- [Task details]: For each line in the data below that holds "seed", return a copy.
==== Records provided
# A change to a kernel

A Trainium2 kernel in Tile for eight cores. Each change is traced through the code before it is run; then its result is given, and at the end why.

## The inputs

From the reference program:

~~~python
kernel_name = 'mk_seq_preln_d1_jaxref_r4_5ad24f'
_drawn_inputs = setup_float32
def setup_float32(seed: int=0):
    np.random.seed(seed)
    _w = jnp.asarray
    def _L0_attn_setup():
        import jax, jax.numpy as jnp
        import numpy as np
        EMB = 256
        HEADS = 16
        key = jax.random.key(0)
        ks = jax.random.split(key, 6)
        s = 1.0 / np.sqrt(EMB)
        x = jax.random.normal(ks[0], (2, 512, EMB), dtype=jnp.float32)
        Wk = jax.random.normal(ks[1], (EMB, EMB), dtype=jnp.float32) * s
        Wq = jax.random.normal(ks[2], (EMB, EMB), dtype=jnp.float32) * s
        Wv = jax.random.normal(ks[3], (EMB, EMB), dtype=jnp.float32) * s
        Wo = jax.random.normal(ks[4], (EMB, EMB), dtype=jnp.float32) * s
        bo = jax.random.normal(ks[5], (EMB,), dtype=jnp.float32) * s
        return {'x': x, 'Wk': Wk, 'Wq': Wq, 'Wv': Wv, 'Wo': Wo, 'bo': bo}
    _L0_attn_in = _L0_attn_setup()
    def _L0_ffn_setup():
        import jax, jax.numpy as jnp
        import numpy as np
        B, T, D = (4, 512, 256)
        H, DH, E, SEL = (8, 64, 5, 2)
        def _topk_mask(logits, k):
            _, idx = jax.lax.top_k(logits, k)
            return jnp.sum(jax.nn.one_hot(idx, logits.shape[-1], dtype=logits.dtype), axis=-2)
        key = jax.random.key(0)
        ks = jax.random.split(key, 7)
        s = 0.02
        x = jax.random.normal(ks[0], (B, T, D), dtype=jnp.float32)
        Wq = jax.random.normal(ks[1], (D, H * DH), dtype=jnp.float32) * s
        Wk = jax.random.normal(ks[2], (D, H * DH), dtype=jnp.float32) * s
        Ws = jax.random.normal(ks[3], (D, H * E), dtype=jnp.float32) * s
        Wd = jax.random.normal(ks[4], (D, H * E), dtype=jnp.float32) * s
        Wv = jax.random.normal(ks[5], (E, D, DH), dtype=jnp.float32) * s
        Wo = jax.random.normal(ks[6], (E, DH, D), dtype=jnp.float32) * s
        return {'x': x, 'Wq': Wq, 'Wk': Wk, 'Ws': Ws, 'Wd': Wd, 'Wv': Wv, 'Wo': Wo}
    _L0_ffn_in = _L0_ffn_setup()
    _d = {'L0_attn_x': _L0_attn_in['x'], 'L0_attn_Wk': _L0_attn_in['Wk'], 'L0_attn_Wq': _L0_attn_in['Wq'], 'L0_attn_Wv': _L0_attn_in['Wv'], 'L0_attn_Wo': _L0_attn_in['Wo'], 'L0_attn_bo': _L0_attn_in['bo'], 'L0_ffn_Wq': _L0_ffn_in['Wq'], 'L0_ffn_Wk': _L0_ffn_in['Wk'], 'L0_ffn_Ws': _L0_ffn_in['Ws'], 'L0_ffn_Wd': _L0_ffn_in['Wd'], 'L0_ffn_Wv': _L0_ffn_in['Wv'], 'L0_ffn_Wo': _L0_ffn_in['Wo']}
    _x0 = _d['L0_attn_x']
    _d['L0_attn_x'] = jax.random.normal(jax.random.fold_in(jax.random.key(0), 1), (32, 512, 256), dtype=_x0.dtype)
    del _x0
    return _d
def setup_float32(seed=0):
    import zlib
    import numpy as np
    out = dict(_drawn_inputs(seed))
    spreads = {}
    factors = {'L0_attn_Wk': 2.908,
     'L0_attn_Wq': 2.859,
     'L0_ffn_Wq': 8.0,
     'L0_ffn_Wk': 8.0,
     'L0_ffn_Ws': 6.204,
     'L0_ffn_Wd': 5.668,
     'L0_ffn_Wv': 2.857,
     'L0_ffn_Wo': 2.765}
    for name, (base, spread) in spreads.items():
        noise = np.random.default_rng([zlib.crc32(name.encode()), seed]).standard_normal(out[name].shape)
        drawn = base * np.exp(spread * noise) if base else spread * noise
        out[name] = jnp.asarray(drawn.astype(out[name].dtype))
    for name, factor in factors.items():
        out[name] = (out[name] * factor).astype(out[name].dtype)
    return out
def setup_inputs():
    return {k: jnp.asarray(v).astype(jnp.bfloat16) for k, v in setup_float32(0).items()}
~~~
========
- [Task answer]:
def setup_float32(seed: int=0):
    np.random.seed(seed)
def setup_float32(seed=0):
    out = dict(_drawn_inputs(seed))
        noise = np.random.default_rng([zlib.crc32(name.encode()), seed]).standard_normal(out[name].shape)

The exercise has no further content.